雨殤聽到這裏,一絲歉疚涌上心頭,低聲說:“對不起,勝男,我、我有點急事,外出耽擱了,很抱歉。”見雨殤低頭認錯,對方也放緩了語氣:“我想知道,究竟有什麼重要的事情能讓我們的程總不顧一切,撇開全體股東,置公司前途利益於不顧,和那個花花大少孔天祥一起,共謀怎樣的大事呢,是關乎女人的事情嗎?”
“勝男,住嘴!”雨殤忍不住低吼,一股怒氣再次衝上麗人的眉梢,對方冷峻地說道:“這是在公司,總經理。”
雨殤的眼裏閃現出一絲屈辱、憤怒,努力剋制了一下自己的情緒,雨殤雙手舉起作投降狀,語帶譏諷地說:“很抱歉,詹董事長。我今天有一件突發的很重要的事情,要親自去處理,不能按時回來參加會議。但這純屬私人事情,無需、也沒有義務將具體詳情呈報給公司董事、包括董事長您在內。”
聽了雨殤軟中帶硬的幾句話,詹勝男眼珠轉了轉,方纔還寒傲似冰的眼神,急轉直下變成妙盼美目、楚楚可憐,聲音也由清脆轉換成嬌嗲:“雨殤,我就是想知道你和天祥揹着我幹什麼去了。”
瞬間的巨大落差讓雨殤恨也不是、惱也不是,只得怔怔地望着明豔嬌妹的勝男,勝男見雨殤態度緩和下來,輕聲一笑說道:“難道做妻子的,不應該知道自己的老公去向嗎?”

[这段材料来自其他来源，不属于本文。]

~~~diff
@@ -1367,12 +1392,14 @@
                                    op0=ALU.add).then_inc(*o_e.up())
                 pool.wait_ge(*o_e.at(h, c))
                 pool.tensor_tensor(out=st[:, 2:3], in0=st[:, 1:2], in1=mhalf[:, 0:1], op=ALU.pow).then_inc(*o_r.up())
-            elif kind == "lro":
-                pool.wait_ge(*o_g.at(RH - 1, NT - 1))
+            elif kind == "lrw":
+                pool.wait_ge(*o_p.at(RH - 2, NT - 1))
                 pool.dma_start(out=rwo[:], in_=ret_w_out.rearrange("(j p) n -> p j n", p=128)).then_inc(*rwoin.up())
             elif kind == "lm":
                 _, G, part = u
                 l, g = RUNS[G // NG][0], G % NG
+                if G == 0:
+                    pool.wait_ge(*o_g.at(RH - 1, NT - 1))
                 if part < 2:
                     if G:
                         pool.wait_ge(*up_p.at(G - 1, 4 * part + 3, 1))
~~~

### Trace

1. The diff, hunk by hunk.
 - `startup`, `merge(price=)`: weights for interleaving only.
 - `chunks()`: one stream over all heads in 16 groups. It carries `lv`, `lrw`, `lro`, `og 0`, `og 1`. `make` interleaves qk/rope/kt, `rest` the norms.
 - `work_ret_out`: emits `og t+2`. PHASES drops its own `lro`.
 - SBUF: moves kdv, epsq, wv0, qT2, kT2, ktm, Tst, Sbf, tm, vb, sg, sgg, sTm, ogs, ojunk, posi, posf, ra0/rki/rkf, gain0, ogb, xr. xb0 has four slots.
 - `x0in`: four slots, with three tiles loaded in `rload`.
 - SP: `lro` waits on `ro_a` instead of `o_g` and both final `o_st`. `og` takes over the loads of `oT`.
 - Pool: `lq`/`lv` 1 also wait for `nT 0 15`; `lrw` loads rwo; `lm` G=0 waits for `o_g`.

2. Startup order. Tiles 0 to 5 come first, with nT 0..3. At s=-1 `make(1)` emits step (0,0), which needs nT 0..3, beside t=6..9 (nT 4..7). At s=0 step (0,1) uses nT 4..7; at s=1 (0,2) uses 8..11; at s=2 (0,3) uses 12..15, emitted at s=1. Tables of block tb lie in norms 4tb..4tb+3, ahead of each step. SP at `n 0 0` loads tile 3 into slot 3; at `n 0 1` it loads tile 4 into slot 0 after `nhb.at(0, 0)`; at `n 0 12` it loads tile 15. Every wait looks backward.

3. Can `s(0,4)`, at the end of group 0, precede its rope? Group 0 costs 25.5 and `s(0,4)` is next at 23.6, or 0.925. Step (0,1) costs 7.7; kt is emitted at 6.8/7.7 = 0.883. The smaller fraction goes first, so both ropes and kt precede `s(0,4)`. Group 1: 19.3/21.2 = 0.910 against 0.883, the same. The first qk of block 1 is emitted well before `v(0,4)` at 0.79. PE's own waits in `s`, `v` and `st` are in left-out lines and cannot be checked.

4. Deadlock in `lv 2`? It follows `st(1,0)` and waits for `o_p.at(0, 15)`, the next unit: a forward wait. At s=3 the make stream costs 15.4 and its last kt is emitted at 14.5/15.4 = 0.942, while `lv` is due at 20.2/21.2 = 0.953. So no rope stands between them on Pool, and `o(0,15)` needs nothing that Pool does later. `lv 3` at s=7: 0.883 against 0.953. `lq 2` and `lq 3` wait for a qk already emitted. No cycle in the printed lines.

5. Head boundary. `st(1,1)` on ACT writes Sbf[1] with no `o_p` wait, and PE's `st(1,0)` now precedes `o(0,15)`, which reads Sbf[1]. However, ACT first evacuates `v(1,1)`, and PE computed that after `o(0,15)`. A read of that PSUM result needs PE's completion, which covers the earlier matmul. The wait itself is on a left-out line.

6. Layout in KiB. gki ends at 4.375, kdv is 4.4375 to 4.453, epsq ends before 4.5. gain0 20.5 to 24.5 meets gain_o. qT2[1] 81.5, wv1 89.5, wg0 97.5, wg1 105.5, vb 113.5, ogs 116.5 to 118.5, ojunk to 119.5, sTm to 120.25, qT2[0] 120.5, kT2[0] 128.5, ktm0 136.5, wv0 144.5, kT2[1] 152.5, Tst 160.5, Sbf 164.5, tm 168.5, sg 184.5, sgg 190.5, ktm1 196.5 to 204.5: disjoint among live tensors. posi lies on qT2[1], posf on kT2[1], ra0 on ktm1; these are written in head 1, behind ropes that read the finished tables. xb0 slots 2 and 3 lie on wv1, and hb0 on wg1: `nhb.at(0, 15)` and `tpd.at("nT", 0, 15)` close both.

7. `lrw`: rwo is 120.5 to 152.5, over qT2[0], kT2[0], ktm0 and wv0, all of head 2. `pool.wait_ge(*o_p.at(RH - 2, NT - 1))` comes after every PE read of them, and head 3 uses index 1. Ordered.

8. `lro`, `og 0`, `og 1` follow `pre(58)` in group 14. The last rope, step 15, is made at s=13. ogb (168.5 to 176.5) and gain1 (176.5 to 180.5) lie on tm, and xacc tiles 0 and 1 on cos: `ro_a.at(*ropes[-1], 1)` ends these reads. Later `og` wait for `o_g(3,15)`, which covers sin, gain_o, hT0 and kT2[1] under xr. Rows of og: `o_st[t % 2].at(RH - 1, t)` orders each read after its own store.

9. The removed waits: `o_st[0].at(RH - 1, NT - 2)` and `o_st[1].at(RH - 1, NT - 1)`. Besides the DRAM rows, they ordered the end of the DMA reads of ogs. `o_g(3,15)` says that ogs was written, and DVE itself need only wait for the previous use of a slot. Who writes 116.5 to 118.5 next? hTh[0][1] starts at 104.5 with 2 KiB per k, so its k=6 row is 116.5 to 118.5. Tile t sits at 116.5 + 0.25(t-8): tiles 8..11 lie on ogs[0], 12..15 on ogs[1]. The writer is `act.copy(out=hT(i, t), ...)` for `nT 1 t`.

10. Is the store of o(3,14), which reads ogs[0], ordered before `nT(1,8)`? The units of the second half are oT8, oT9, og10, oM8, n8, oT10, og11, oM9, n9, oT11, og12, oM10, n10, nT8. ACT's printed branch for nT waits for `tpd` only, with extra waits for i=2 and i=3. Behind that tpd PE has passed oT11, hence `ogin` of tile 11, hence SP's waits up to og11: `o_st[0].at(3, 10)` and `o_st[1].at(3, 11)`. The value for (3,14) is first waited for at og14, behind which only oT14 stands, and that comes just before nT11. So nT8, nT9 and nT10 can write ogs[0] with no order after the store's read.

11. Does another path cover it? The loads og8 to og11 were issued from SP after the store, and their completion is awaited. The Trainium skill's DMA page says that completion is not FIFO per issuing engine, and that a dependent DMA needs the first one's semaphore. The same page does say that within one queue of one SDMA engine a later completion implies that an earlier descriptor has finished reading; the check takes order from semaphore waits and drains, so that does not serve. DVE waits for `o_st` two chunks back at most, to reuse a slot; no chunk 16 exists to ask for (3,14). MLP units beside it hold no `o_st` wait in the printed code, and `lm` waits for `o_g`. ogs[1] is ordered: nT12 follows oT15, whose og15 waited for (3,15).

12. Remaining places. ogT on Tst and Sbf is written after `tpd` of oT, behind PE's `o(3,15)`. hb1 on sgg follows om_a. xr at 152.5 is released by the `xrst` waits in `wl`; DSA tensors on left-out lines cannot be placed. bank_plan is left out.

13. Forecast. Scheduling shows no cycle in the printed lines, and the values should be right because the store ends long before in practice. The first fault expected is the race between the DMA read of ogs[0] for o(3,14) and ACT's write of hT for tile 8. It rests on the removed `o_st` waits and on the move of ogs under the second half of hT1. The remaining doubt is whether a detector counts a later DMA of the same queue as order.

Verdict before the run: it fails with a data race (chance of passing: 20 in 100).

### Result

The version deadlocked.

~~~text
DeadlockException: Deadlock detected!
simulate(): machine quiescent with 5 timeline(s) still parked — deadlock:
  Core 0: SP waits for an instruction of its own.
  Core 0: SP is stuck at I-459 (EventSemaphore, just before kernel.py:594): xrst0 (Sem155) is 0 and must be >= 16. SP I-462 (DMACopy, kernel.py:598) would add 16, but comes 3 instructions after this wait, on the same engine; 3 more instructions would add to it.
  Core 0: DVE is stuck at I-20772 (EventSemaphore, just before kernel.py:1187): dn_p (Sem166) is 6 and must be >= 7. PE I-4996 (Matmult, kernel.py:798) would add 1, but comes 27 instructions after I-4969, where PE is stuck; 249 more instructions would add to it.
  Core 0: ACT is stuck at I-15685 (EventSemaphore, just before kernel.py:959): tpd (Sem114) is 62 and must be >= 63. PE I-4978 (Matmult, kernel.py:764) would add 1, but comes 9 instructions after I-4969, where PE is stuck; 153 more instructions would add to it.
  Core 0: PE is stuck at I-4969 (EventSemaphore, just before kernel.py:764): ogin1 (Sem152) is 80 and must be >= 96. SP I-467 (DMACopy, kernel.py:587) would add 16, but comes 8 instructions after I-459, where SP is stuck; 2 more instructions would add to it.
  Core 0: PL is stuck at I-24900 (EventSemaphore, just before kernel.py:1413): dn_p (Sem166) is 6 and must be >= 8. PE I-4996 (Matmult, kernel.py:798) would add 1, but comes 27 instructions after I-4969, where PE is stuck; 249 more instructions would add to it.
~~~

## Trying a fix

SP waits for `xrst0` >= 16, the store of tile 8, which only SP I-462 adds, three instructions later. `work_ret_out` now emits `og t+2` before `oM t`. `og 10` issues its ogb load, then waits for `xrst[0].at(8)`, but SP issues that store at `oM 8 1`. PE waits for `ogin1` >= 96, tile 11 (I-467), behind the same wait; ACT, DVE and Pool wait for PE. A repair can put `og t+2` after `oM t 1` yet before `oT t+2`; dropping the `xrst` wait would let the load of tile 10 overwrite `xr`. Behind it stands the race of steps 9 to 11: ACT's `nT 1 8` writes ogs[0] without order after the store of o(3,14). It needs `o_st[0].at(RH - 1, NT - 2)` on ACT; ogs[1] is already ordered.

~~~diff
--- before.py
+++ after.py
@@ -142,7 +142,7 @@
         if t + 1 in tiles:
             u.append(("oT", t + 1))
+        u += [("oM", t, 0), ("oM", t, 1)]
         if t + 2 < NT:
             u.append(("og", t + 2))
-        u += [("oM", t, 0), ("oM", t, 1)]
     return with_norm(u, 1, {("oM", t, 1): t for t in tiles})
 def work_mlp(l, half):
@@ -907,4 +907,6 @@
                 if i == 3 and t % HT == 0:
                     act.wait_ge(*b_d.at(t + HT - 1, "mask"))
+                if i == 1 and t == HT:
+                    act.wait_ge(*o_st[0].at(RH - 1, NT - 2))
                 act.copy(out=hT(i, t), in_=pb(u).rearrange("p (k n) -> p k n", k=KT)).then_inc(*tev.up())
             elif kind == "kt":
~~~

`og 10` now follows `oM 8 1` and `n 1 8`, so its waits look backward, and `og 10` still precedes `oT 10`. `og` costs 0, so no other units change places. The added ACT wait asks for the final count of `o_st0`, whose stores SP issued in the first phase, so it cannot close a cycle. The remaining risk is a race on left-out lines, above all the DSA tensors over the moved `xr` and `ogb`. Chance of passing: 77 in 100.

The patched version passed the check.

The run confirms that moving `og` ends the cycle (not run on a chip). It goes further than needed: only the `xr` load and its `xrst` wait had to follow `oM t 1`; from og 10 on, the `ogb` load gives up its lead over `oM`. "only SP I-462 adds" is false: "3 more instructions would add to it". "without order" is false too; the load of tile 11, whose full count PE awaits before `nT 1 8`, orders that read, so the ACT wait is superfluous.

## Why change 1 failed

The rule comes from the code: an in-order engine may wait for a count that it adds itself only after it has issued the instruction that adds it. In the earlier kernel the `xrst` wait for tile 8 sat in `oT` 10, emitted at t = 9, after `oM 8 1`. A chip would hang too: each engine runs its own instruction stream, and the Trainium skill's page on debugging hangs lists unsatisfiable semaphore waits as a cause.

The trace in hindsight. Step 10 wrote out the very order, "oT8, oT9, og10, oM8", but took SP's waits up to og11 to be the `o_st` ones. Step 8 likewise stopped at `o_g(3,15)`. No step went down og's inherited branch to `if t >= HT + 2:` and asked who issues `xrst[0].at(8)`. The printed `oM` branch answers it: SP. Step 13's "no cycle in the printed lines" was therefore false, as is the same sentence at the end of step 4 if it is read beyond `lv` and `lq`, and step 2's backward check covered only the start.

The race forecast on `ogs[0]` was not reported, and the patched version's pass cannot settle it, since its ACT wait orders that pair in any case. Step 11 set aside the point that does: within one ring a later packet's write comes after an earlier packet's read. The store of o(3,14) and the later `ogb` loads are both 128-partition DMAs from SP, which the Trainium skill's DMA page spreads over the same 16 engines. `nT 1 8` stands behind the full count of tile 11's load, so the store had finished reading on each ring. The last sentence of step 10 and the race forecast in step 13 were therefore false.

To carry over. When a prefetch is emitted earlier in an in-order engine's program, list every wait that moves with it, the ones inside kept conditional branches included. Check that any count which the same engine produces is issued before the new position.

雨殤聽了勝男的話,沉銀了半響疲憊地看着對面的妻子,語氣低沉地說:“勝男,我也不想同你吵,今天的事我真的很抱歉。作爲公司總經理,我很失職,但這與Alisa無關,她已經兩次提醒我。我沒有趕回來,是我個人的錯,至於回來晚的原因現在還不想對你說。也請你給我留點個人的空間好嗎?”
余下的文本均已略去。